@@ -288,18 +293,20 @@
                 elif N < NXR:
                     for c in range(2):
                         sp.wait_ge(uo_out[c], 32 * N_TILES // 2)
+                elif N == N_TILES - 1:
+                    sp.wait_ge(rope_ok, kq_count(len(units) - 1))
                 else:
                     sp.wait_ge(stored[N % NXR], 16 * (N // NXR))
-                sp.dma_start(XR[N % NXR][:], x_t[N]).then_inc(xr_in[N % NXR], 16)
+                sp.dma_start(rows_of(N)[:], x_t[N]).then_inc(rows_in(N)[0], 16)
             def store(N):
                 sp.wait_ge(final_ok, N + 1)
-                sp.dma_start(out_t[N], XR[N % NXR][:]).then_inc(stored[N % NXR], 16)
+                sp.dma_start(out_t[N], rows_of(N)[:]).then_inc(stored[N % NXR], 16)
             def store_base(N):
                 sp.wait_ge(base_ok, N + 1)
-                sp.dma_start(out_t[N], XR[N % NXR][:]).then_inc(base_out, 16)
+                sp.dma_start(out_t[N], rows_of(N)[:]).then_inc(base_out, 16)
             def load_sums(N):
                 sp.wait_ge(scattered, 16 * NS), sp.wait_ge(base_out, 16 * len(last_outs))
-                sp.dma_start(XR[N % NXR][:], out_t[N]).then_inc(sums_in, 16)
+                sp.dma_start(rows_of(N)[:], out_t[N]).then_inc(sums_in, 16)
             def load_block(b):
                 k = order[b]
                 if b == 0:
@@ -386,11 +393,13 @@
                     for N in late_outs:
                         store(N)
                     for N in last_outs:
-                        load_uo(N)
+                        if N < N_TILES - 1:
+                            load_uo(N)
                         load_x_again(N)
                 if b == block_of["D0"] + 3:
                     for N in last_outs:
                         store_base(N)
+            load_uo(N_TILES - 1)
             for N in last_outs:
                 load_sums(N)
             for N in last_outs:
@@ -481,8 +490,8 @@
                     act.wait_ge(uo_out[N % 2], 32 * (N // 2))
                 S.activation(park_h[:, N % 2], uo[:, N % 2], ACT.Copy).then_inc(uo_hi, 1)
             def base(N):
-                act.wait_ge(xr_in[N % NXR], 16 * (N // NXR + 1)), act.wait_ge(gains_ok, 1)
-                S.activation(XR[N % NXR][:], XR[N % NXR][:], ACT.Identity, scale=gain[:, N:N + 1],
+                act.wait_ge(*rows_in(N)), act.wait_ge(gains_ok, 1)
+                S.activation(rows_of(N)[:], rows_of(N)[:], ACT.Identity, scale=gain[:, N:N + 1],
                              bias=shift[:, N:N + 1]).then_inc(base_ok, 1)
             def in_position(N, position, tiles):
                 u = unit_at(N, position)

★ ★ ★ ★

Please transcribe exactly the lines above from the line that has "XR[N % NXR][:]).then_inc(base_out, 16)" up to and including the line that has "NXR][:], out_t[N]).then_inc(sums_in, 16)"; no other line belongs in the answer.

▶ _SOLUTION_
-                sp.dma_start(out_t[N], XR[N % NXR][:]).then_inc(base_out, 16)
+                sp.dma_start(out_t[N], rows_of(N)[:]).then_inc(base_out, 16)
             def load_sums(N):
                 sp.wait_ge(scattered, 16 * NS), sp.wait_ge(base_out, 16 * len(last_outs))
-                sp.dma_start(XR[N % NXR][:], out_t[N]).then_inc(sums_in, 16)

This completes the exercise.